Commission OKs funding for Sheriff’s animal control officer plan

Published 10:47 pm Monday, March 20, 2017

In a split vote Monday night, members of the Carter County Commission approved funding for a plan to provide around-the-clock animal control officers for the county.
Commissioners voted 16-6 to allocate up to $35,000 for the remainder of the 2016-17 year to get the program up and running.
The Budget Committee previously endorsed the proposal by Carter County Sheriff Dexter Lunceford. On Monday night, Budget Committee Chairwoman Sonja Culler asked the full Commission to approve the recommendation by the Committee.
Lunceford and Animal Shelter Director Shannon Posada also spoke to the Commission regarding the proposal. Last year, Lunceford said, Carter County 911 received and dispatched around 1,200 animal control calls.
“This will give us animal control in the county 24 hours a day, seven days a week for somewhere in the neighborhood of $39,000 a year,” Lunceford said.
Under Lunceford’s plan, the Sheriff’s Office will train five sworn officers from the jail to work a rotation on an on-call basis to respond to animal control calls dispatched through 911 or calls where an officer requests them to respond. By using the officers on a rotating on-call basis, Lunceford said the county could have full-time coverage for a fraction of the costs of having to hire full-time animal control officers.
In addition to answering calls in the county, Lunceford said the animal control officers would also respond to calls for service in the City of Elizabethton after an Elizabethton Police Department officer has responded to the call and requested animal control to be called.
“The Elizabethton officers have the authority to enforce city ordinance, we do not,” Lunceford said.
Commissioner Willie Campbell asked if the animal control officers would respond to calls within the city would the City of Elizabethton share in the cost of the program. Carter County Mayor Leon Humphrey responded by saying the County has a signed agreement with the City of Elizabethton that the city will pay half of the costs to operate the animal shelter.
The largest portion of the funding approved Monday night will be for the purchase of a truck for use by the animal control officers and the startup equipment. After this initial set up, Lunceford said the only annual cost would be for the $500 monthly stipend paid to the officers.
Lunceford said if the funding is approved he is hoping to start the program by April 1, barring any delays in obtaining the vehicle and getting the officers selected and trained.
Posada explained the types of situations that she and other shelter staff have encountered when they respond to an animal control call.
“These calls send us into homes that are drug related at all hours of the day and all hours of the night,” Posada said. “We’ve been into places we’ve had to have Haz Mat crews come to get the animals out.”
“It’s just not safe out there for us,” she added.
Some members of the Commission asked whether the Sheriff’s plan had been presented to the Animal Shelter Advisory Board.
Mike Barnett, Chairman of the Animal Shelter Advisory Board, was in attendance at Monday’s meeting and he shared the Board’s stance on the proposal with the Commission.
“We’ve had this discussion over a period of time that we are concerned with the safety of our staff,” Barnett said, adding staff safety has always been a “heavy burden” but funding was not available for animal control. “We do believe this is a good solution to get us started being better overseers of these animals.”
Earlier in the Commission meeting, Commissioner Larry ‘Doc’ Miller spoke about getting a School Resource Officer at Little Milligan Elementary, saying he had been told funding was not available to put an officer at the school.
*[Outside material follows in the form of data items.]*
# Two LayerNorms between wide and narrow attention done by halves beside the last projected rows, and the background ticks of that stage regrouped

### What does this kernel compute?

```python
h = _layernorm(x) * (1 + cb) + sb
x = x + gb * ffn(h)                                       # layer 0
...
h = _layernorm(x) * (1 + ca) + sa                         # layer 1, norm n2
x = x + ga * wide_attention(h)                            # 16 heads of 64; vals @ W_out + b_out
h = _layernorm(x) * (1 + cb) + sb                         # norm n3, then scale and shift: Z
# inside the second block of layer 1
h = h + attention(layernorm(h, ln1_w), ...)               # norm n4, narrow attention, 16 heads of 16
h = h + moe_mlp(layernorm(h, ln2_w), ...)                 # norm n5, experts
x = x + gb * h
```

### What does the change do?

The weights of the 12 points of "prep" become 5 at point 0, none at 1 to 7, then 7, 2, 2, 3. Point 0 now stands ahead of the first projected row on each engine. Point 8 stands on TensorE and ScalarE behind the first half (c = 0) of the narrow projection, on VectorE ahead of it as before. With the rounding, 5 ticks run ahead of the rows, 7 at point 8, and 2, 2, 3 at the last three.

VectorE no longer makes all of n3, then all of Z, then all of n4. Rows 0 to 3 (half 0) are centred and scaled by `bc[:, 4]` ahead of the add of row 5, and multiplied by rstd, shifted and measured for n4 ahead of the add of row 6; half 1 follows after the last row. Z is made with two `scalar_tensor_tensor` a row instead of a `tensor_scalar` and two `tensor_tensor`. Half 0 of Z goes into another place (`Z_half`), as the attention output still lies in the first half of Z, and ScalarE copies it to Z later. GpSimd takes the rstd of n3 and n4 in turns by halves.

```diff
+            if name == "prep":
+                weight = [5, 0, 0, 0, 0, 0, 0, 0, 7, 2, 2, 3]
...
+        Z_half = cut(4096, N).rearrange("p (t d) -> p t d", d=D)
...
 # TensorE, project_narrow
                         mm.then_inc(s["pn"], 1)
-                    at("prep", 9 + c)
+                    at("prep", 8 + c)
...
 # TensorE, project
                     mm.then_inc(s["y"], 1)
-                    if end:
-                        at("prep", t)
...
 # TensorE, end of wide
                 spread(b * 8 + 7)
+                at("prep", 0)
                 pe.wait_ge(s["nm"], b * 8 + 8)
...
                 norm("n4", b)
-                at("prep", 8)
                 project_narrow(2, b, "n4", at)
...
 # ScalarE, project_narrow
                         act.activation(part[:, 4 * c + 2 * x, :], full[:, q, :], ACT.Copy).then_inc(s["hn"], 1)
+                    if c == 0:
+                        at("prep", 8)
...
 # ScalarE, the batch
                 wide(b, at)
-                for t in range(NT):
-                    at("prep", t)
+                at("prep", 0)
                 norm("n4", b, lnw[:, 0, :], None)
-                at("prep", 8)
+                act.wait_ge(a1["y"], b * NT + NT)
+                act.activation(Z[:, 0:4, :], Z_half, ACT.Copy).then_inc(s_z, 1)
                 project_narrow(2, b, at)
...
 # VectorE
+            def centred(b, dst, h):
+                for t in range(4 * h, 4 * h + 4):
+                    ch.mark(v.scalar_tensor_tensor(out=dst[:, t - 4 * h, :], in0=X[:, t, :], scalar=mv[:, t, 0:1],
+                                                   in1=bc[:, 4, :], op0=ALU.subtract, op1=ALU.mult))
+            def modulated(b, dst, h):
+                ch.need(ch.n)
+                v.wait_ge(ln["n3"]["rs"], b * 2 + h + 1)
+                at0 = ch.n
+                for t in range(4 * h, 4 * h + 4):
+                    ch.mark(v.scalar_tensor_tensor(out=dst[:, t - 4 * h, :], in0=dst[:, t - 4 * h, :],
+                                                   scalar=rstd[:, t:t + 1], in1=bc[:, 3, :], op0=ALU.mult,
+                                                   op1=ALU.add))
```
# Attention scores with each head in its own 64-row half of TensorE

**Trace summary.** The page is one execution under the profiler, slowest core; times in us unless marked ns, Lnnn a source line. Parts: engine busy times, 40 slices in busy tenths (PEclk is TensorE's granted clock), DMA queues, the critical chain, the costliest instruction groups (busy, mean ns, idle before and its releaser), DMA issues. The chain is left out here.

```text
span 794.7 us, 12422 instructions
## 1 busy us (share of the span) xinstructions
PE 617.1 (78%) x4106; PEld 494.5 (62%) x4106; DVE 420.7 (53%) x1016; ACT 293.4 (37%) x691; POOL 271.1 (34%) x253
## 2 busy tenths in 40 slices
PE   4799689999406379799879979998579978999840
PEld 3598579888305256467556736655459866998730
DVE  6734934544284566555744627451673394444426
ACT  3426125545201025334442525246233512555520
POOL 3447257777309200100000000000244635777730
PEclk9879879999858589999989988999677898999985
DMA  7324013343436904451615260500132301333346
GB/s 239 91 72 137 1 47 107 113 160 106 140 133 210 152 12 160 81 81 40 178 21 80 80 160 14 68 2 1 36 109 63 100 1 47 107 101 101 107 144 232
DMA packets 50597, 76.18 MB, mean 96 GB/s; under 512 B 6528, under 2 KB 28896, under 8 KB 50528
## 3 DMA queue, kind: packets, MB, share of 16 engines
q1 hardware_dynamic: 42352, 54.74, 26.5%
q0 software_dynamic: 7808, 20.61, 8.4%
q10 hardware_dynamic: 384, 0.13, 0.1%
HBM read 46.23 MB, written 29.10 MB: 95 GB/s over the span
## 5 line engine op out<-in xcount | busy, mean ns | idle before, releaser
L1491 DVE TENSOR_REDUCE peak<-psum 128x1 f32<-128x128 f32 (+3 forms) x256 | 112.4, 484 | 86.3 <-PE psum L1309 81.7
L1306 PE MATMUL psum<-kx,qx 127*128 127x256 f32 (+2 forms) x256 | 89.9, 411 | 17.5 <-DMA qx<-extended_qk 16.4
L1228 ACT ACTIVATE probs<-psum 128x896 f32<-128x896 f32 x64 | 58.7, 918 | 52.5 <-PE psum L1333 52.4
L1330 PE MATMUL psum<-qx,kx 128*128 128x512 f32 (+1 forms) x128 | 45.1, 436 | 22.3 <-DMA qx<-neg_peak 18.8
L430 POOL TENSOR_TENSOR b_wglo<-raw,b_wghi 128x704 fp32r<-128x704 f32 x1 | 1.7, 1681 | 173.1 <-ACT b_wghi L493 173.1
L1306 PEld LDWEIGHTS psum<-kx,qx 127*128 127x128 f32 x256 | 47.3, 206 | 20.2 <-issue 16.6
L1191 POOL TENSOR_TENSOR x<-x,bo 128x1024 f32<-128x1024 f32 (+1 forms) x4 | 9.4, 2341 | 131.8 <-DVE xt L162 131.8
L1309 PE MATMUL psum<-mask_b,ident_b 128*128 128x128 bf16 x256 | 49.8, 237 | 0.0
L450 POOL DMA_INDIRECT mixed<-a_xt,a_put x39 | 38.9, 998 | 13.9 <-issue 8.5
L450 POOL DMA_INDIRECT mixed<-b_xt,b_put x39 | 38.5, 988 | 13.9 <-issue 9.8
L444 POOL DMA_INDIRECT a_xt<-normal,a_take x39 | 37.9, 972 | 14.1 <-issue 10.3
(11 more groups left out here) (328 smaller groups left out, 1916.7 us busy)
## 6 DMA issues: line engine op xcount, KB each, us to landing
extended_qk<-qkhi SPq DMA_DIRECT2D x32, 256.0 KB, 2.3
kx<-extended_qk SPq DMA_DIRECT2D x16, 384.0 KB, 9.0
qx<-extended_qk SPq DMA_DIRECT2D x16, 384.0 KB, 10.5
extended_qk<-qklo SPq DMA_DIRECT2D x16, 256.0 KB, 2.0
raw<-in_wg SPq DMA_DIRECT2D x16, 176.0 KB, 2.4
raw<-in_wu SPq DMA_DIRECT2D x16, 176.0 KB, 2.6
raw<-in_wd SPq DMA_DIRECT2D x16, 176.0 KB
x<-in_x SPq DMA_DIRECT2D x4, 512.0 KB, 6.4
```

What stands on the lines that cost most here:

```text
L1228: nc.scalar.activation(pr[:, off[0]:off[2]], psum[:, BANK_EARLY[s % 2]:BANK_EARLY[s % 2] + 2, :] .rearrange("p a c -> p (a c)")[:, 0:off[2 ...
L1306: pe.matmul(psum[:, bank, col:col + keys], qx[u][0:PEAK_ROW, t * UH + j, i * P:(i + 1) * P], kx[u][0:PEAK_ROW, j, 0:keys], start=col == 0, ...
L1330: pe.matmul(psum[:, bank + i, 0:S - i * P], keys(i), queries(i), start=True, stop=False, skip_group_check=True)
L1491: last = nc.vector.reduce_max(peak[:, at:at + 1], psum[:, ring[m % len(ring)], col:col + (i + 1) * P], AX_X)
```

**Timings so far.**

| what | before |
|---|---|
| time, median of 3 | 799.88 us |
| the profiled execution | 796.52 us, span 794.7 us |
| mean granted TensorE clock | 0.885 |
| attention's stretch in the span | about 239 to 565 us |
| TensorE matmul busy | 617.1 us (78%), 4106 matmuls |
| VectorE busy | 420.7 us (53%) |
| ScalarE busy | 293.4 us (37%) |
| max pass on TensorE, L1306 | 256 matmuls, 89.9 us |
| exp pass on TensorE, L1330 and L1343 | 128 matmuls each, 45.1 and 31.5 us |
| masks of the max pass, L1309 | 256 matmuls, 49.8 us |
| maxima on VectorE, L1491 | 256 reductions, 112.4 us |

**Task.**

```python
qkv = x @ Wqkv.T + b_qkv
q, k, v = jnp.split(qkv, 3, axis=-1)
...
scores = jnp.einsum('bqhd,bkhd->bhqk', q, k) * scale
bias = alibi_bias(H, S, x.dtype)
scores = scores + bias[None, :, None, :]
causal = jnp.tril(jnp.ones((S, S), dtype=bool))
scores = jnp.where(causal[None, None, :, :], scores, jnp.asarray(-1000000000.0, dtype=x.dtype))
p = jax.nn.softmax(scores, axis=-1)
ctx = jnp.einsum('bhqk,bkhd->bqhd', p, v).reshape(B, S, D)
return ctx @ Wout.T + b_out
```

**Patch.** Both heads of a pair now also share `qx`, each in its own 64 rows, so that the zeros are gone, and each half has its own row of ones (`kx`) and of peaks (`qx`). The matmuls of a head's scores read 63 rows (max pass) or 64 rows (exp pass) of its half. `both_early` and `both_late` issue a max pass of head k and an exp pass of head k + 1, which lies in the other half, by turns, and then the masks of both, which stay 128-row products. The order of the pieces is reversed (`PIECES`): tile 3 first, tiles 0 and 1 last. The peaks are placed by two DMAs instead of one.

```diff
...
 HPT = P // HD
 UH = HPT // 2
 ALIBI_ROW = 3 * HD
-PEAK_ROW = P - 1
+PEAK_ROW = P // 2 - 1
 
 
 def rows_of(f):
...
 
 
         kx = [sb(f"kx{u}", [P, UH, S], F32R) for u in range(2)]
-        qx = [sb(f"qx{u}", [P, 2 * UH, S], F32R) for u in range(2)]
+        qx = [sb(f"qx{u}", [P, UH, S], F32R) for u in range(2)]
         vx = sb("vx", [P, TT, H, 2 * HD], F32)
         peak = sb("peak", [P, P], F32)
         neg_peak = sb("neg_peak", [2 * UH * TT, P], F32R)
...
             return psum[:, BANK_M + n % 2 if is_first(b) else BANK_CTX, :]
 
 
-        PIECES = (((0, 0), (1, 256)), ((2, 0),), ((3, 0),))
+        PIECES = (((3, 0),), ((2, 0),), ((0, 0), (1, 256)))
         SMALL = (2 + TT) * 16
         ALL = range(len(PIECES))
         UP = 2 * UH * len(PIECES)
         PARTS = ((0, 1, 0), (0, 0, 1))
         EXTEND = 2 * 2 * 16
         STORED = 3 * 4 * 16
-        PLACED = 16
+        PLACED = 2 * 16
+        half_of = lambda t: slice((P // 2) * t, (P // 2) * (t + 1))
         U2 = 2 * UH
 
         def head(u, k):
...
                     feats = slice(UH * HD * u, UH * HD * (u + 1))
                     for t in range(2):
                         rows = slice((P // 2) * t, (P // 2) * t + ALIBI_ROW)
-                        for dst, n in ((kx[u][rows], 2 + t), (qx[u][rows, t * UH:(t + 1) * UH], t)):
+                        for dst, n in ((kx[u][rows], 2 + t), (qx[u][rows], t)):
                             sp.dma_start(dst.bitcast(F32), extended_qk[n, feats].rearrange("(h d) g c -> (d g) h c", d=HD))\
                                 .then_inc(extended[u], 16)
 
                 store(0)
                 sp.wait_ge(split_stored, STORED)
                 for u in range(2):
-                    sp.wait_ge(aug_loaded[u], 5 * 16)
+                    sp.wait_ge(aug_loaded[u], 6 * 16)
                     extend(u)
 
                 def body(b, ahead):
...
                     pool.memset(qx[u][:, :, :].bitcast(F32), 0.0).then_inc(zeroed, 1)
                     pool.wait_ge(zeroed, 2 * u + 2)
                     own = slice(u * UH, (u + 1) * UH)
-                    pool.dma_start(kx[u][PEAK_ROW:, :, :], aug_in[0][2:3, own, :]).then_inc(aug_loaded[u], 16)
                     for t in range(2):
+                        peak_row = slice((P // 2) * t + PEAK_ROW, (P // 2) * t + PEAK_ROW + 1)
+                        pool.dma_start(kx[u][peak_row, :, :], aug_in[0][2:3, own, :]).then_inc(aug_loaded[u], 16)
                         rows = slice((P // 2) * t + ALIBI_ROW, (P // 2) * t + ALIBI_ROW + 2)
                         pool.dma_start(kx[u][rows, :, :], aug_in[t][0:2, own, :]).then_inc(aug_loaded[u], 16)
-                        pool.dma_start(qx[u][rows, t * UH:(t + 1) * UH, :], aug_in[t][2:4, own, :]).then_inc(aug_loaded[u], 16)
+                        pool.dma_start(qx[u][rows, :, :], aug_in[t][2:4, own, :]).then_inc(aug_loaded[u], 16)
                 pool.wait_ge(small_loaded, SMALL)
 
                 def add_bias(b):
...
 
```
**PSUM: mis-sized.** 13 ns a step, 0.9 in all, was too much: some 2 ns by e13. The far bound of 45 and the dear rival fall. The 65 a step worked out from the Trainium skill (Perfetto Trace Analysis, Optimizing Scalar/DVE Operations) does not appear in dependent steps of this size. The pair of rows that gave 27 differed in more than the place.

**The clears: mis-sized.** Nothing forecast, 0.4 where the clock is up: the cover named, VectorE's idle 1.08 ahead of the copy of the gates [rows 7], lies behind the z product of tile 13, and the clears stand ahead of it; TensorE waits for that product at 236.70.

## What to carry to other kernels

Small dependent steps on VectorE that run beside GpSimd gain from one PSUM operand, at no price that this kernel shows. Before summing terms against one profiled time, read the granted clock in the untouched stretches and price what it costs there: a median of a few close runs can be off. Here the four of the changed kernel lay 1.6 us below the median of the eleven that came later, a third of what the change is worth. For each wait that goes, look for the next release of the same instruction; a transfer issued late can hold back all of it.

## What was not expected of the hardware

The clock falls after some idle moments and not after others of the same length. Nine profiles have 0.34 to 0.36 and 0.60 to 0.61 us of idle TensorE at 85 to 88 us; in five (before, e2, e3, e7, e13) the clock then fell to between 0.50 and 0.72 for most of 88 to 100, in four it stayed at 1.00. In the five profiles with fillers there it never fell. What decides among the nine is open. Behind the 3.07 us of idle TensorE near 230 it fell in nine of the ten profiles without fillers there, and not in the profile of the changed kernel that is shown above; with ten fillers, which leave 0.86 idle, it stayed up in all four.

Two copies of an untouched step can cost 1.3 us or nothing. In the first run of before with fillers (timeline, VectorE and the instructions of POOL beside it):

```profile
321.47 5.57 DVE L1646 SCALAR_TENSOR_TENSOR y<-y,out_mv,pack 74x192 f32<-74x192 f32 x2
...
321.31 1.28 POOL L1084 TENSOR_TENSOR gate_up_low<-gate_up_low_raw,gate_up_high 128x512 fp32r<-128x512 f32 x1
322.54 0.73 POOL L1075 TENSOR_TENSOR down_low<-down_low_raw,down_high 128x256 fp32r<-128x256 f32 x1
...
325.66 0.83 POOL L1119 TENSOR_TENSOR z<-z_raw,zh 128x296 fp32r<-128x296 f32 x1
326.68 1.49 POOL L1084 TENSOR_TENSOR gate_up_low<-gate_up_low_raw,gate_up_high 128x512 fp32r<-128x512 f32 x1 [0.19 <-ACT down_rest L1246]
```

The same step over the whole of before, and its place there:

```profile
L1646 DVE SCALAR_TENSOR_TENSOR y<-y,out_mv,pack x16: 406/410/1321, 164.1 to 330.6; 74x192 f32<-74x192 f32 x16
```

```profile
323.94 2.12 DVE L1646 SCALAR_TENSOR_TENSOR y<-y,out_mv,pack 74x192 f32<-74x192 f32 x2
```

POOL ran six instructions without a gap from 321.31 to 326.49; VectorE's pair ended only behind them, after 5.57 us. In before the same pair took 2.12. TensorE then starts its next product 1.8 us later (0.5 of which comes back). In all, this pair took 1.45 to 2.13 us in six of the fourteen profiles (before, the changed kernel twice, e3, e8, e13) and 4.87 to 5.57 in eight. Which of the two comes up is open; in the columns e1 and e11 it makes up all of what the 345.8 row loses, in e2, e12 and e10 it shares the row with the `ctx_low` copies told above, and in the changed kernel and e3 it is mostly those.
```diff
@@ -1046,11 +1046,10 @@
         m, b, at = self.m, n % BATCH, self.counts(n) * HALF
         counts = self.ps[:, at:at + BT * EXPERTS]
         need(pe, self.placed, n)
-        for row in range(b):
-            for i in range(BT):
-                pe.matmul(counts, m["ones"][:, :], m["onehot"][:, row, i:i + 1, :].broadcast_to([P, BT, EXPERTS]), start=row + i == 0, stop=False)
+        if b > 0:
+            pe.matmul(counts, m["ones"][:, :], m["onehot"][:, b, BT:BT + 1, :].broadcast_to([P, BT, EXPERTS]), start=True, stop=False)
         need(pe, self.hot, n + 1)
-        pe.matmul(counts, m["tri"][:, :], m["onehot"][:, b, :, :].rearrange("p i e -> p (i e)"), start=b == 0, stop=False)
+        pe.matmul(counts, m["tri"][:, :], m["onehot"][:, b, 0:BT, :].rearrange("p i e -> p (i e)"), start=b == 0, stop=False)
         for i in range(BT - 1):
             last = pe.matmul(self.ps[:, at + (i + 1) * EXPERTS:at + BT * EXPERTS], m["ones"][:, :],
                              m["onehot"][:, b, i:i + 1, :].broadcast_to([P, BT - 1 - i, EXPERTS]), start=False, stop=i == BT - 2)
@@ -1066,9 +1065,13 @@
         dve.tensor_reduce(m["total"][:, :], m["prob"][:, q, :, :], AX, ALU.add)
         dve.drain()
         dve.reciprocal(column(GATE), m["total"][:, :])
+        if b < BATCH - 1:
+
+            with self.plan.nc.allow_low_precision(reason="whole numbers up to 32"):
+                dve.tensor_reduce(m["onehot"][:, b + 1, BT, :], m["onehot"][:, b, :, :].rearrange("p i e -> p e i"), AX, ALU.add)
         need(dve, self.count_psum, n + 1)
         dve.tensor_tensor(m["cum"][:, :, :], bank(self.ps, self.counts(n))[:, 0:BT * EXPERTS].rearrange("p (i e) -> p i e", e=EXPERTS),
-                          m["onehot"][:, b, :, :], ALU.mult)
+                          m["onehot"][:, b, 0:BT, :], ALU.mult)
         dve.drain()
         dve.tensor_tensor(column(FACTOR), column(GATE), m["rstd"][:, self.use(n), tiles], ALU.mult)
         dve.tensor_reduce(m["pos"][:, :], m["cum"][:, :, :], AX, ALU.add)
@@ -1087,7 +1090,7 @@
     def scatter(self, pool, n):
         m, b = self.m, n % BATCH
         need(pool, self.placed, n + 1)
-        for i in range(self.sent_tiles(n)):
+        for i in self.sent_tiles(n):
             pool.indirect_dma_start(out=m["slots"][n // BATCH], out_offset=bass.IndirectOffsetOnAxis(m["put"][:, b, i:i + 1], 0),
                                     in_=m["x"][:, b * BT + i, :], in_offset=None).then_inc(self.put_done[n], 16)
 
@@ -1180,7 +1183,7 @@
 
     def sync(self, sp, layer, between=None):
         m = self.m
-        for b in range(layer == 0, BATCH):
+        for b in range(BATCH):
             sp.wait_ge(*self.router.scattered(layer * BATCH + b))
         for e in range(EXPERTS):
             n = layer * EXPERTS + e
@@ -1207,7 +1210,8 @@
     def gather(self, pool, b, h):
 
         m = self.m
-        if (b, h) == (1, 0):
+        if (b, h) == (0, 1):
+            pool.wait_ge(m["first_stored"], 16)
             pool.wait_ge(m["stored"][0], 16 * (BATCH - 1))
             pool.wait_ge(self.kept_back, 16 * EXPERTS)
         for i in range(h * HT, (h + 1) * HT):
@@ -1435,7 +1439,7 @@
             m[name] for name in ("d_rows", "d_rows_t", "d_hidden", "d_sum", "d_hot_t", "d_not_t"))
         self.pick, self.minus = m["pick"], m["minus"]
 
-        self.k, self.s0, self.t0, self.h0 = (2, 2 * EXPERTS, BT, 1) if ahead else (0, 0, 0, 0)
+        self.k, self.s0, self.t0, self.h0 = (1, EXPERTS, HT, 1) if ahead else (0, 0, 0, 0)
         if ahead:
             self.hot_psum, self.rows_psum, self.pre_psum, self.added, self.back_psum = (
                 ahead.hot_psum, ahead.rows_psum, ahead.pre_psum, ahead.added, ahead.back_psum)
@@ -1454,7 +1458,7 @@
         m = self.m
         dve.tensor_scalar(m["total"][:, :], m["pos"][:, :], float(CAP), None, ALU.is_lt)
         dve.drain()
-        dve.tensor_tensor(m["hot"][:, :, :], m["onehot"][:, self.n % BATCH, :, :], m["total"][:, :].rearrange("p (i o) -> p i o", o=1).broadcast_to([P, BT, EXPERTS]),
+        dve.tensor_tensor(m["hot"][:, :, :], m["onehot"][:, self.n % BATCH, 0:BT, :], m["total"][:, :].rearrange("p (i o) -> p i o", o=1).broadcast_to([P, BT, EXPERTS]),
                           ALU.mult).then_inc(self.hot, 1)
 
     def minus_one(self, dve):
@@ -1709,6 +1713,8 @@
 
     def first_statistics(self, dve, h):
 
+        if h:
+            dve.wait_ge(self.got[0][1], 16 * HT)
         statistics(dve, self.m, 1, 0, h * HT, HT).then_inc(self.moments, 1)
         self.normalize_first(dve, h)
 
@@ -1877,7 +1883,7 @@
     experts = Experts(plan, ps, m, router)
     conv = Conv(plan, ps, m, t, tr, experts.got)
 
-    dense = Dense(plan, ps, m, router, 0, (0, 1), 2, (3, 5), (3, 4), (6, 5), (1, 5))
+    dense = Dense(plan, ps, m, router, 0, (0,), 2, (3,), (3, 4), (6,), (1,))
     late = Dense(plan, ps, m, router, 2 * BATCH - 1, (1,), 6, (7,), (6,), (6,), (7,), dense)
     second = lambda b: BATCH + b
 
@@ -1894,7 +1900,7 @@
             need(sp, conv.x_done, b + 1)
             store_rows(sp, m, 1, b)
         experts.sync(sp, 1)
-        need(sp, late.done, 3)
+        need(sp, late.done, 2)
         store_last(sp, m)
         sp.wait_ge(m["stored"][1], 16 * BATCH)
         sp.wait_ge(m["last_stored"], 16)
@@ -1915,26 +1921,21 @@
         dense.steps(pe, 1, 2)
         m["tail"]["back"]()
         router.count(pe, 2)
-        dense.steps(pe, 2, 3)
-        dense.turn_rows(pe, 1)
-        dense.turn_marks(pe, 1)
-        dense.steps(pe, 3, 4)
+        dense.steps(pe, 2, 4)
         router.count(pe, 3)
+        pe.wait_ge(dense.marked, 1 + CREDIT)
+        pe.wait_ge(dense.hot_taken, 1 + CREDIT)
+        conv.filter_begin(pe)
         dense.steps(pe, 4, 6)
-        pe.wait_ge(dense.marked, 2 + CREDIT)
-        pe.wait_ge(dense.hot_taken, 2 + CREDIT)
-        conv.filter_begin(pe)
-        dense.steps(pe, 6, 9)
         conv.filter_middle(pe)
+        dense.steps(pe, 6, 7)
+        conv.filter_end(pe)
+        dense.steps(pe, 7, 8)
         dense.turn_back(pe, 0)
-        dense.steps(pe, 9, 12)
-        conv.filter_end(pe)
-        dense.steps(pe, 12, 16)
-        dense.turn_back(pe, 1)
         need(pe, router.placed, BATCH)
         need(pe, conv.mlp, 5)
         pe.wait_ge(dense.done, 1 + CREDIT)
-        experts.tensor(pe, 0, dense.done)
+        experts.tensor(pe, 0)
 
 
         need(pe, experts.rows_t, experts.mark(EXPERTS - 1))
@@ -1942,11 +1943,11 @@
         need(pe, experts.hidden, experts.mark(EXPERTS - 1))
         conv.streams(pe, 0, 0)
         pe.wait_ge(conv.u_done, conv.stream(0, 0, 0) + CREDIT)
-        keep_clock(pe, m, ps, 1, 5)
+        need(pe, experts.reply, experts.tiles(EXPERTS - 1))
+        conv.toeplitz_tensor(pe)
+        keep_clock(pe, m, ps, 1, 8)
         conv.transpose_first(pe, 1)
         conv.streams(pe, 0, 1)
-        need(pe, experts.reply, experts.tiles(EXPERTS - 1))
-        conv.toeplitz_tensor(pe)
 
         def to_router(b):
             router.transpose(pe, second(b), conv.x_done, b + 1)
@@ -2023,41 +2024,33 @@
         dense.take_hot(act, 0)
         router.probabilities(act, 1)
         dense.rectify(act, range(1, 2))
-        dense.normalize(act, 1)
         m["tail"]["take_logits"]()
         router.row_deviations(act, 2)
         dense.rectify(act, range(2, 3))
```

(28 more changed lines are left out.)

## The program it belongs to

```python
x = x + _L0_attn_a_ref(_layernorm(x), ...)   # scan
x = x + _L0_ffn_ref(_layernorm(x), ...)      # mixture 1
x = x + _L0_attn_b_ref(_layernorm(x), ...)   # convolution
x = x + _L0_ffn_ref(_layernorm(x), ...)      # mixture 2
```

During the discussion on the animal control funding, Miller questioned spending the county’s money for the proposal.
“We ought to think more of human lives than we do of cats and dogs,” Miller said. “We can give money to the cats and dogs but that issue before we can’t give any money to?”
Other Commissioners questioned the liability the county faced in allowing animal shelter employees, who are not sworn officers, respond to people’s homes on animal control calls.
When the matter came to a vote, it approved by a margin of 16-6. Those voting in favor of the proposal were: Buford Peters, Nancy Brown, Al Meehan, Bradley Johnson, Ronnie Trivett, Charles VonCannon, Isaiah Grindstaff, L. C. Tester, Danny Ward, Ross Garland, Timothy Holdren, Randall Jenkins, Sonja Culler, Ray Lyons, Kelly Collins, and Cody McQueen. Those voting against the proposal were: Willie Campbell, Dr. Robert Acuff, Mike Hill, Bobbie Gouge-Dietz, John Lewis, and Larry ‘Doc’ Miller.